▸ Task objective: Copy whichever lines of the data hold the word "span".

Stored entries

====================

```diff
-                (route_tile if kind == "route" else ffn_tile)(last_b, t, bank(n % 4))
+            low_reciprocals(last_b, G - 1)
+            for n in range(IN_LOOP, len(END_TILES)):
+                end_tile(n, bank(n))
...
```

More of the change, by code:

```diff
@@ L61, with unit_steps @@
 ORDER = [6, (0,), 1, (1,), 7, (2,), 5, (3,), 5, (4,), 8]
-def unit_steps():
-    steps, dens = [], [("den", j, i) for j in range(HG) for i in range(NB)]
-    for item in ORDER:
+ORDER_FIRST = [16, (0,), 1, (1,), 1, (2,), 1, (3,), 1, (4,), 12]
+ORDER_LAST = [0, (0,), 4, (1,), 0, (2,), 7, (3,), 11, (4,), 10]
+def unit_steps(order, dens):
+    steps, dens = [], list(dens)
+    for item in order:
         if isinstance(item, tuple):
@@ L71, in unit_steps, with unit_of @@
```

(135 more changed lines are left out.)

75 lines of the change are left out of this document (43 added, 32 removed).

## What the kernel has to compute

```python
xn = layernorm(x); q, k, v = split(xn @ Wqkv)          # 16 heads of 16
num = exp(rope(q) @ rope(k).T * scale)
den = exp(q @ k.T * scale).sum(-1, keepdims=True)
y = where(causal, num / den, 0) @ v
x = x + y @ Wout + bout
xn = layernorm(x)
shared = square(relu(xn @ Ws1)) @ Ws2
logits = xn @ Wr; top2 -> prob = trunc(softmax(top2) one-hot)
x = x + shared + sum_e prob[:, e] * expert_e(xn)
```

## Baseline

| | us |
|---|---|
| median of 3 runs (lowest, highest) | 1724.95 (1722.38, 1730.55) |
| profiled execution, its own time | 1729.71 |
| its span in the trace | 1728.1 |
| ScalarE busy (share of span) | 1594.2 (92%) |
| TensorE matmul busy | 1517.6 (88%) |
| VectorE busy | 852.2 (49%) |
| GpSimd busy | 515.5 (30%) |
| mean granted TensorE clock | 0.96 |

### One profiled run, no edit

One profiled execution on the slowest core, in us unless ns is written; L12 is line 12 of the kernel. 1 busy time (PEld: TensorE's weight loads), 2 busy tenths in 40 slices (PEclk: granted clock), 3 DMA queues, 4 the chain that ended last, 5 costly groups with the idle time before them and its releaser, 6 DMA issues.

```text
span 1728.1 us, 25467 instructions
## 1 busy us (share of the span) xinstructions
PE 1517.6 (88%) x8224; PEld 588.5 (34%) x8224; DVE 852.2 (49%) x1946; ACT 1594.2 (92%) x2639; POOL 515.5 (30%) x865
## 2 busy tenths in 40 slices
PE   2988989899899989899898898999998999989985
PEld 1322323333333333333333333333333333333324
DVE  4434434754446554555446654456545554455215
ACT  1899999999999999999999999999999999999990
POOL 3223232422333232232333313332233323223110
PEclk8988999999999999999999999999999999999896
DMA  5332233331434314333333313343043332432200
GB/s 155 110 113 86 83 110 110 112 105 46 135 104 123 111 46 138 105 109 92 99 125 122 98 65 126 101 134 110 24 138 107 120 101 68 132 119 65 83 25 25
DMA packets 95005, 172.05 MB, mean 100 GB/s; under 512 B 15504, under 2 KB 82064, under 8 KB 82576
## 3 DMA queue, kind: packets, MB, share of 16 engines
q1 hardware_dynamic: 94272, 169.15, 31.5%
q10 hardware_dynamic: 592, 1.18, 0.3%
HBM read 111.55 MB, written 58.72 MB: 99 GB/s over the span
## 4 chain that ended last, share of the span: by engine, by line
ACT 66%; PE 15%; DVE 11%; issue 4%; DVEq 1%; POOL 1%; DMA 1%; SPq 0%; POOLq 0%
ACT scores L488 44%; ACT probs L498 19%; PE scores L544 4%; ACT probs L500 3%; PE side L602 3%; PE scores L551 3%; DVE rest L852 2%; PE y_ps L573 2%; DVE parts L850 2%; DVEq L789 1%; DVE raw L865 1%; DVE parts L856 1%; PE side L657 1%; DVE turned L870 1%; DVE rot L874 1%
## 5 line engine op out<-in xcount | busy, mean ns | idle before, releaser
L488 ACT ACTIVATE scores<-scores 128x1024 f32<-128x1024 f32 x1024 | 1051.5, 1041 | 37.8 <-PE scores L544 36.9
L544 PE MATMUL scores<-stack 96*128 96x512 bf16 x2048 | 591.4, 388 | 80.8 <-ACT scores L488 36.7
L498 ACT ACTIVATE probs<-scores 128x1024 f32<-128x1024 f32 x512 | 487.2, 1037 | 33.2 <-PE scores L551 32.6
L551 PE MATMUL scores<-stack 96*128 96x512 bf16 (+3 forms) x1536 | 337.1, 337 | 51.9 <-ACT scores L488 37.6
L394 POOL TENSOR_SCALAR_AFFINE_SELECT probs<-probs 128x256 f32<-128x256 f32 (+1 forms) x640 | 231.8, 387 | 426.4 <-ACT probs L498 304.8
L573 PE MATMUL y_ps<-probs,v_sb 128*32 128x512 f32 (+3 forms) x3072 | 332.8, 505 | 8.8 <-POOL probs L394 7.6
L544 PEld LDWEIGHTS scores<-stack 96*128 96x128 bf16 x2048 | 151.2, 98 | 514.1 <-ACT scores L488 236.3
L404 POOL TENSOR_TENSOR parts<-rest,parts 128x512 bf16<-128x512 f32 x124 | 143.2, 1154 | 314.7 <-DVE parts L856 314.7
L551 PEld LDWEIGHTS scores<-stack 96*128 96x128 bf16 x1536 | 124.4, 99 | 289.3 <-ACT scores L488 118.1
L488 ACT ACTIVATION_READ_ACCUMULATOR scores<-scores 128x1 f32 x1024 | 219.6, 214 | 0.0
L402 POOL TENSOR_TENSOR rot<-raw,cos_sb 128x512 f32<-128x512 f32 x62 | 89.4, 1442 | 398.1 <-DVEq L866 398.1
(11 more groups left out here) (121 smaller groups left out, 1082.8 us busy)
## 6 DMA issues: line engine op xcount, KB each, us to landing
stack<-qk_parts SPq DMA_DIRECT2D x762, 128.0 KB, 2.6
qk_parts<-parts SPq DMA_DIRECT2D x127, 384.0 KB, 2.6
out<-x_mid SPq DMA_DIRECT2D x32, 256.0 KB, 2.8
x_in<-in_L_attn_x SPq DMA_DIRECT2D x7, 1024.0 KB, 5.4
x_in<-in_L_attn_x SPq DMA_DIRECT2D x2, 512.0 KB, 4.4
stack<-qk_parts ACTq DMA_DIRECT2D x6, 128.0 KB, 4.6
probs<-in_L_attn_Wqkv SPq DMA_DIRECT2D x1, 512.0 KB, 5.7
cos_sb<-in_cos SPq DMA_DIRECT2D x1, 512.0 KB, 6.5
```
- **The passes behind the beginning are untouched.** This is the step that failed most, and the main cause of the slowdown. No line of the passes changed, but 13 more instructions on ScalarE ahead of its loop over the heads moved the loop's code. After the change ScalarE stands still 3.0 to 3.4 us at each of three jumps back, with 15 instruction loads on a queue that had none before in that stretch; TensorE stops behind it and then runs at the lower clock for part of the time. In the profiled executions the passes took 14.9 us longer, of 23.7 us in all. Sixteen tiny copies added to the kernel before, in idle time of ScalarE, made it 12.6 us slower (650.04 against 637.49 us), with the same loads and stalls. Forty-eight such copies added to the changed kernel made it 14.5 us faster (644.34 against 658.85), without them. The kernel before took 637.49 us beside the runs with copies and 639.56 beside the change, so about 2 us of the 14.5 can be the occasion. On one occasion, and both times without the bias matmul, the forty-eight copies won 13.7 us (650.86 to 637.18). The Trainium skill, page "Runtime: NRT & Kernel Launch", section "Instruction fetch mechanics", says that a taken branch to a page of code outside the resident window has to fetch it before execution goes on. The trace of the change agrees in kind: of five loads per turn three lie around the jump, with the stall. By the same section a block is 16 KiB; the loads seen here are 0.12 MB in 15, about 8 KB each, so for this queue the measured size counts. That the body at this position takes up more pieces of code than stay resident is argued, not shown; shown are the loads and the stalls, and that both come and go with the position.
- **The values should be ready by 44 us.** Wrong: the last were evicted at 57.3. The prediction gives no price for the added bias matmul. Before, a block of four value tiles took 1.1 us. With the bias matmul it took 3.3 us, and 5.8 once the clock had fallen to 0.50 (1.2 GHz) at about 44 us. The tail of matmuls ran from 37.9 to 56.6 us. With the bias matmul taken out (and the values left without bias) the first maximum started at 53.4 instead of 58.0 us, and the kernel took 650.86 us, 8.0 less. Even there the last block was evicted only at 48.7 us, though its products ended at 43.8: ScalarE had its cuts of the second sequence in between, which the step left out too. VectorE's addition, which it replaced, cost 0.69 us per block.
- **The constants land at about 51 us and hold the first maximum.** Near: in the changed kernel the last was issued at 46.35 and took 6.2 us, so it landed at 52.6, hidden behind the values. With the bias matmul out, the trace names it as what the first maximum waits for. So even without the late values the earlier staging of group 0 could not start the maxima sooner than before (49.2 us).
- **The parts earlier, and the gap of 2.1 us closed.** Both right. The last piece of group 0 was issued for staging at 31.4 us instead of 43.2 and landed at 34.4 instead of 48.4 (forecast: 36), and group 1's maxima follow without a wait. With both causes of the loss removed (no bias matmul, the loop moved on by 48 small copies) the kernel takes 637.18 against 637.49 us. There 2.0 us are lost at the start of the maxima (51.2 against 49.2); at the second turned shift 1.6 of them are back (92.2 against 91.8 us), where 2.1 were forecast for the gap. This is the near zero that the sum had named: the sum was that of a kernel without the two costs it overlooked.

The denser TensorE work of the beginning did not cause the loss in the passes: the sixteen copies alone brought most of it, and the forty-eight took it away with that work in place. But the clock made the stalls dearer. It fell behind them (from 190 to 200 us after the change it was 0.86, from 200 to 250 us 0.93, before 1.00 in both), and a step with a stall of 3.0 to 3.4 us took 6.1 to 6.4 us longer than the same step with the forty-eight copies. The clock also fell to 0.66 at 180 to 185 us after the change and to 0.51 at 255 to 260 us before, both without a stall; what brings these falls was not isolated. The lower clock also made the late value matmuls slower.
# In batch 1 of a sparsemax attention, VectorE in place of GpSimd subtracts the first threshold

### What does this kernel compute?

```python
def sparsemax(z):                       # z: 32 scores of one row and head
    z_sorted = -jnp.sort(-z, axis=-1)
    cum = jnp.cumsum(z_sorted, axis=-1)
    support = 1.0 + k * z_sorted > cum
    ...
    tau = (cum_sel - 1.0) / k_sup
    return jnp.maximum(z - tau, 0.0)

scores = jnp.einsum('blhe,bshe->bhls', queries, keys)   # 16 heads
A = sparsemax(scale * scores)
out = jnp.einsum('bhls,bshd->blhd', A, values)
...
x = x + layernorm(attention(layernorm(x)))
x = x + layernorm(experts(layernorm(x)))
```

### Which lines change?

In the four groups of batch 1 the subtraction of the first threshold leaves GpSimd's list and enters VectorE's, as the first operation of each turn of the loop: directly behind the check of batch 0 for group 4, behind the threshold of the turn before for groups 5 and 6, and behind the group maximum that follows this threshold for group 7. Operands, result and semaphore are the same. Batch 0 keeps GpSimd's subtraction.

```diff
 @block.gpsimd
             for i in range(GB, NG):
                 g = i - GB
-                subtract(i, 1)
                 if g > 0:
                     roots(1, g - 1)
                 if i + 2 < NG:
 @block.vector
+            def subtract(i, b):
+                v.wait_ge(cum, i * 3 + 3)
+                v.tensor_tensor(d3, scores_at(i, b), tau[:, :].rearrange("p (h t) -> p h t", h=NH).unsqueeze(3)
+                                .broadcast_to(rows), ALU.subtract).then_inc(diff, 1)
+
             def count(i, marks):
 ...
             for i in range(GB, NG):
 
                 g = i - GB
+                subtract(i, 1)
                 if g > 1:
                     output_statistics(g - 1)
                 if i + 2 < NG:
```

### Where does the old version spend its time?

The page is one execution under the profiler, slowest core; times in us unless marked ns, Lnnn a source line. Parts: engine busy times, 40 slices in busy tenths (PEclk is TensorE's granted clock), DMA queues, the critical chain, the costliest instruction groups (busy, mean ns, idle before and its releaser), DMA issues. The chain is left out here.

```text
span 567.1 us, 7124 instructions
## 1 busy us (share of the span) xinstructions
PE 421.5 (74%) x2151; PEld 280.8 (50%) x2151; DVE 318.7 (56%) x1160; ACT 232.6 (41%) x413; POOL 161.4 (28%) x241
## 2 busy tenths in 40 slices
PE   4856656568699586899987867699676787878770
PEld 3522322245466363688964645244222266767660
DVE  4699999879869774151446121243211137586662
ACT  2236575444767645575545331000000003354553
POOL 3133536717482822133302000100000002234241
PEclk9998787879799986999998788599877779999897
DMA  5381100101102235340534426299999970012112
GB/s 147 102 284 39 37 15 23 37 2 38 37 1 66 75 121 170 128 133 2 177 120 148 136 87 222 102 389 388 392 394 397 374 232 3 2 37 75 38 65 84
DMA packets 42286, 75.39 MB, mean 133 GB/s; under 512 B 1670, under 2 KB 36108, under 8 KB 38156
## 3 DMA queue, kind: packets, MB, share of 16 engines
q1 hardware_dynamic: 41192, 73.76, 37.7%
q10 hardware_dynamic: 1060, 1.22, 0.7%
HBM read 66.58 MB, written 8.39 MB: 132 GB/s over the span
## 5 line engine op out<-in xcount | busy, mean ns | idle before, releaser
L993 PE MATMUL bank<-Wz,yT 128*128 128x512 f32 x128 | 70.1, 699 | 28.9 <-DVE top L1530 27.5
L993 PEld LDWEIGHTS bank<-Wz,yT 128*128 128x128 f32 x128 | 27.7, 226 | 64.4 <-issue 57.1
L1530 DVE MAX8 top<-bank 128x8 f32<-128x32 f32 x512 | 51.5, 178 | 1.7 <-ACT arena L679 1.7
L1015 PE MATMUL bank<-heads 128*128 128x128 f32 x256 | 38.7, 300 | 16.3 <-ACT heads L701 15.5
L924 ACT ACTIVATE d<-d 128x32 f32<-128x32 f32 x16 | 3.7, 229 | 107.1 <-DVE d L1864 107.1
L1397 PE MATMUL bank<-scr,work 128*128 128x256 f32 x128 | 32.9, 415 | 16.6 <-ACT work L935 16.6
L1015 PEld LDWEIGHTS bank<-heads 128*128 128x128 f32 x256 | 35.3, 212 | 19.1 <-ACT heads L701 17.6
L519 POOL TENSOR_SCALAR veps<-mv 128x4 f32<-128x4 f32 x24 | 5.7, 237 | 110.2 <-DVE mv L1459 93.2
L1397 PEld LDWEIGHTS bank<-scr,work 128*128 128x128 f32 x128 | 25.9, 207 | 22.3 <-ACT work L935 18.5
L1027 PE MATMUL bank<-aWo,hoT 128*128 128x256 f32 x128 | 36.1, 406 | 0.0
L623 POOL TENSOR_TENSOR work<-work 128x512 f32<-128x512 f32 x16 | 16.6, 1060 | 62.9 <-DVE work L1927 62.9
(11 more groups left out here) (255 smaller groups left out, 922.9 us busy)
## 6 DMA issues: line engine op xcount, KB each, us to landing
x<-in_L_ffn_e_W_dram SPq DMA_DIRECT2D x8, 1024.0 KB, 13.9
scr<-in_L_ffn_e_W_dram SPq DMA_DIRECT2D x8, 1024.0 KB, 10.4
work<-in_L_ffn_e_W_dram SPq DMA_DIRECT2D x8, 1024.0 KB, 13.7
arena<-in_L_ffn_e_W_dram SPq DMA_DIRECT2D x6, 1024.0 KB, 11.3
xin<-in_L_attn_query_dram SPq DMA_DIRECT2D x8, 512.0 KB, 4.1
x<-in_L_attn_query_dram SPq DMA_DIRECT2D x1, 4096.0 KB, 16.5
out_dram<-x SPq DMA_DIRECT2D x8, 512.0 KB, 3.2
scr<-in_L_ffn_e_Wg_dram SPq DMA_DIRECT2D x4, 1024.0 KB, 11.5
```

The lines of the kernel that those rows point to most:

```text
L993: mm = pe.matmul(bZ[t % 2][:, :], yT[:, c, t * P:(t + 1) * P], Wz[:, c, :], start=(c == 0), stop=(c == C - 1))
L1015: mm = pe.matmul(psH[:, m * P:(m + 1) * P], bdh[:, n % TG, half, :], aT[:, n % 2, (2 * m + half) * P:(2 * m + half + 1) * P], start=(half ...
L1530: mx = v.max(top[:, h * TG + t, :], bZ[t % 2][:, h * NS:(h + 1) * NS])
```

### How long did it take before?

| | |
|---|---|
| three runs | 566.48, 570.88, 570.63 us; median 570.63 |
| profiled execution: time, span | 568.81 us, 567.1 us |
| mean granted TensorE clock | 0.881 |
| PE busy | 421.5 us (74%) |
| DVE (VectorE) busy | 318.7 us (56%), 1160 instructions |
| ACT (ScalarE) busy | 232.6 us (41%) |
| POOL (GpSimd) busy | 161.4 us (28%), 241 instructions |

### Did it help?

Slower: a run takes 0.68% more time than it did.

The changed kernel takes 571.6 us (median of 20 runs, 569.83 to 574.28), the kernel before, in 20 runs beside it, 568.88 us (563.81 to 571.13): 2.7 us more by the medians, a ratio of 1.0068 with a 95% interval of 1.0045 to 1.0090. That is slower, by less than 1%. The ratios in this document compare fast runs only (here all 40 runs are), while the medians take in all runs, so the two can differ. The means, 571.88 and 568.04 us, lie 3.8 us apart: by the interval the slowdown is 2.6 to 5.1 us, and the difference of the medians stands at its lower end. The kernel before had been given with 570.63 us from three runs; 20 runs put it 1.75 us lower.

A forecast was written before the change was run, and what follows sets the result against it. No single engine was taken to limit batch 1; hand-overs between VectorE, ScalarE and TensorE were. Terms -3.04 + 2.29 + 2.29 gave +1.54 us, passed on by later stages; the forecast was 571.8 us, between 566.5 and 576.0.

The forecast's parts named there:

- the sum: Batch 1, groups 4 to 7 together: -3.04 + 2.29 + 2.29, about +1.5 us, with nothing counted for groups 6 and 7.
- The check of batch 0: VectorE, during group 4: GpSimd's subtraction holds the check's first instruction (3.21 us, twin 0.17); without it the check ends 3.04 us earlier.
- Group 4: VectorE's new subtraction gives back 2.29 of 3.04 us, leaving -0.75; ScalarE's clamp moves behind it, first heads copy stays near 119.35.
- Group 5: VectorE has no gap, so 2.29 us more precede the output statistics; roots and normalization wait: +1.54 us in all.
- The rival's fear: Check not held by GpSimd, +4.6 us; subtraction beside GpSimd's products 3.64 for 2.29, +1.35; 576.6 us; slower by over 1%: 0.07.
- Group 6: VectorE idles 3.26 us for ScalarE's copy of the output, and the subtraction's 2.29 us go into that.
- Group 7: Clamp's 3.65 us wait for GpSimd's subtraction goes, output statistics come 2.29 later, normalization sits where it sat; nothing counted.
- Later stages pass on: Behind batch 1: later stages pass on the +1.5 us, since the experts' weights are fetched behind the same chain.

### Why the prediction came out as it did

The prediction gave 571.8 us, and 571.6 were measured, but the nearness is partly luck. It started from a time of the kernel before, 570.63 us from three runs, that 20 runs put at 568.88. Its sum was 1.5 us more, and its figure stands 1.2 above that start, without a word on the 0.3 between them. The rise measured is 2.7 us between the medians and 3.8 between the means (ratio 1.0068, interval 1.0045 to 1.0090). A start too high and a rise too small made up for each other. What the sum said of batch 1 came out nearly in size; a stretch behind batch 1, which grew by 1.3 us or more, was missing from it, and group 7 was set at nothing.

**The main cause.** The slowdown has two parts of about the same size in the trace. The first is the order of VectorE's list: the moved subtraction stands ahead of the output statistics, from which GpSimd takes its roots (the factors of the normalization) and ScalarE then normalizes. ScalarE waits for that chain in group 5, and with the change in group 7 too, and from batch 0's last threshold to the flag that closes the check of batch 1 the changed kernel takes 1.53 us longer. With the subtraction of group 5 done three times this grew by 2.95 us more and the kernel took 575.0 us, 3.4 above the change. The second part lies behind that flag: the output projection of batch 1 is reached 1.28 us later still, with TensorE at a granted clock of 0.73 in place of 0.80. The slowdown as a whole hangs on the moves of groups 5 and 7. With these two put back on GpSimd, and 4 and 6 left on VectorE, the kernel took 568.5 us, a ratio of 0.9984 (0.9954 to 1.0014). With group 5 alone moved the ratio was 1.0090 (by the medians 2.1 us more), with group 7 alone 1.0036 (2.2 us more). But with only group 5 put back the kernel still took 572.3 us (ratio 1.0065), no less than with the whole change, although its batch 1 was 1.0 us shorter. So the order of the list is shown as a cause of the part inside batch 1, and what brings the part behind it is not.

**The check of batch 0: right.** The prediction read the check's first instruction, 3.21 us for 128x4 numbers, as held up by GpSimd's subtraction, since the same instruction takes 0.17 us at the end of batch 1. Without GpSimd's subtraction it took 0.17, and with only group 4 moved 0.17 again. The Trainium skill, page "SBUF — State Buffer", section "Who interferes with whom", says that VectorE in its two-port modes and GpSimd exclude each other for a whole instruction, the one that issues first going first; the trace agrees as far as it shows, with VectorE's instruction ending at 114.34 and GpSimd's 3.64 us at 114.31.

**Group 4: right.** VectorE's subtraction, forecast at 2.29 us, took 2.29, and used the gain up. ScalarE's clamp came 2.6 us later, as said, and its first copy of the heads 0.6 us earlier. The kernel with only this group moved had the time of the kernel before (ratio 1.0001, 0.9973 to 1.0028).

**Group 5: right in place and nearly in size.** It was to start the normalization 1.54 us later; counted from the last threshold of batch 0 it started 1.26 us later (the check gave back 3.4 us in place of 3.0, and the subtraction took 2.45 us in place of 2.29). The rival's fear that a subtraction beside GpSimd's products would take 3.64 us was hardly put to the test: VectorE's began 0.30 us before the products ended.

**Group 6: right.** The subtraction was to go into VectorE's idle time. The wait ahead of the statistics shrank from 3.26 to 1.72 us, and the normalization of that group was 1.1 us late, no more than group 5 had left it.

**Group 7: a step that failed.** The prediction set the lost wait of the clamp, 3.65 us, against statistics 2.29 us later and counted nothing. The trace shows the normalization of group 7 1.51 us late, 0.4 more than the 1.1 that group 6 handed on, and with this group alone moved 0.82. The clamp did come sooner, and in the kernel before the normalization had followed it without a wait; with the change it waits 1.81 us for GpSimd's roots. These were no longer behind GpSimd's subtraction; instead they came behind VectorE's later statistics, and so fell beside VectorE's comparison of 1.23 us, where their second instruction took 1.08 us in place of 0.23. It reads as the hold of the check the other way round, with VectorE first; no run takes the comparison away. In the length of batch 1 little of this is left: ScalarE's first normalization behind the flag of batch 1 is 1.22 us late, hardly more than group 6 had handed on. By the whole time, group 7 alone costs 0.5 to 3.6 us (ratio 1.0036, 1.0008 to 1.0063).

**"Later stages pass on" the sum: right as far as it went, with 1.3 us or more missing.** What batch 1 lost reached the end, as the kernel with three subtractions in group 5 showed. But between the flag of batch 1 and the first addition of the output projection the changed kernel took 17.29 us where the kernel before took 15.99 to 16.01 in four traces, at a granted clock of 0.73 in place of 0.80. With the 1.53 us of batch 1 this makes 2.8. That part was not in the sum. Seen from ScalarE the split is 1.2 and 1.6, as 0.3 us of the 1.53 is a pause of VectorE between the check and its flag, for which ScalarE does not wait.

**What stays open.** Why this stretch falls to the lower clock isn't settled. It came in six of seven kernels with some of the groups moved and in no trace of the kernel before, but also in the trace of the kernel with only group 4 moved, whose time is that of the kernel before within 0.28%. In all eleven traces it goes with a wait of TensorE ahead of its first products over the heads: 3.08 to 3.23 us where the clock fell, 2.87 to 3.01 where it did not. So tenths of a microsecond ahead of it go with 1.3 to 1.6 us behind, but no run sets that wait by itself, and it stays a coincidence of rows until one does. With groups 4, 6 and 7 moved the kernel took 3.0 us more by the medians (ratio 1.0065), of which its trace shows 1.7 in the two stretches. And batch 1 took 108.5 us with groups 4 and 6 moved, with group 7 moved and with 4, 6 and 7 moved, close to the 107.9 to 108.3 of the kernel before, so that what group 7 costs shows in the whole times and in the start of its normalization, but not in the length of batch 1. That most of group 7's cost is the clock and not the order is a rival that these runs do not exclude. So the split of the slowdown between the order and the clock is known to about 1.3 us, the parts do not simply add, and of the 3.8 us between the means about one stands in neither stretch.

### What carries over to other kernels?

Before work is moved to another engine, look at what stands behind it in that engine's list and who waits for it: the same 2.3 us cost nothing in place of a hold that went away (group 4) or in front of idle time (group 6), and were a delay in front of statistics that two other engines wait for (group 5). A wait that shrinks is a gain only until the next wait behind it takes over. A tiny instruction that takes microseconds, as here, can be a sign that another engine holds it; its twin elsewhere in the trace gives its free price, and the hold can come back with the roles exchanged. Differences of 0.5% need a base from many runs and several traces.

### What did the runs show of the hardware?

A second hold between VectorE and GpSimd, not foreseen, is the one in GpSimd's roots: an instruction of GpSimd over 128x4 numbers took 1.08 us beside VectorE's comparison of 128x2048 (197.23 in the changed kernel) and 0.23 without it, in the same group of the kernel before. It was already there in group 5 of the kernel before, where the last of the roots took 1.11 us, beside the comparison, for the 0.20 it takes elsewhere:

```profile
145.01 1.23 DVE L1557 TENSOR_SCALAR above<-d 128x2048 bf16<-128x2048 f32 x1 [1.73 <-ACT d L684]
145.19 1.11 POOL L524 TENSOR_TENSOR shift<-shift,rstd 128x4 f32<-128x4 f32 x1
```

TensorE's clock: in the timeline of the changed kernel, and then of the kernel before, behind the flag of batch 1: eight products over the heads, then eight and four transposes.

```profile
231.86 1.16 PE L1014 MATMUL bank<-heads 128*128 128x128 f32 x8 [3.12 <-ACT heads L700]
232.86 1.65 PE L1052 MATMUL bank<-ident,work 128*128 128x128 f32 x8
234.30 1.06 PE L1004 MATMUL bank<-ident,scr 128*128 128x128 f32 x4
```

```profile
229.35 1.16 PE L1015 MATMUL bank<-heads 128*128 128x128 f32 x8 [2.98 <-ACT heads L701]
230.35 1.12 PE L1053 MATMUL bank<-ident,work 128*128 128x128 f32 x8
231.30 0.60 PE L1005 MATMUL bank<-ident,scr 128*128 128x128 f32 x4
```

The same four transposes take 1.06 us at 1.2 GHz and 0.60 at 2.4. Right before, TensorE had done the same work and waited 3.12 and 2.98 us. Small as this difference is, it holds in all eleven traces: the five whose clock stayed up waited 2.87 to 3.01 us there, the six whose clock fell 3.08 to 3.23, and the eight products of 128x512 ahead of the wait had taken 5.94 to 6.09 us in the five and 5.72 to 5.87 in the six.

====================

▸ Reply:
| its span in the trace | 1728.1 |
| ScalarE busy (share of span) | 1594.2 (92%) |
span 1728.1 us, 25467 instructions
## 1 busy us (share of the span) xinstructions
HBM read 111.55 MB, written 58.72 MB: 99 GB/s over the span
## 4 chain that ended last, share of the span: by engine, by line
span 567.1 us, 7124 instructions
## 1 busy us (share of the span) xinstructions
HBM read 66.58 MB, written 8.39 MB: 132 GB/s over the span
| profiled execution: time, span | 568.81 us, 567.1 us |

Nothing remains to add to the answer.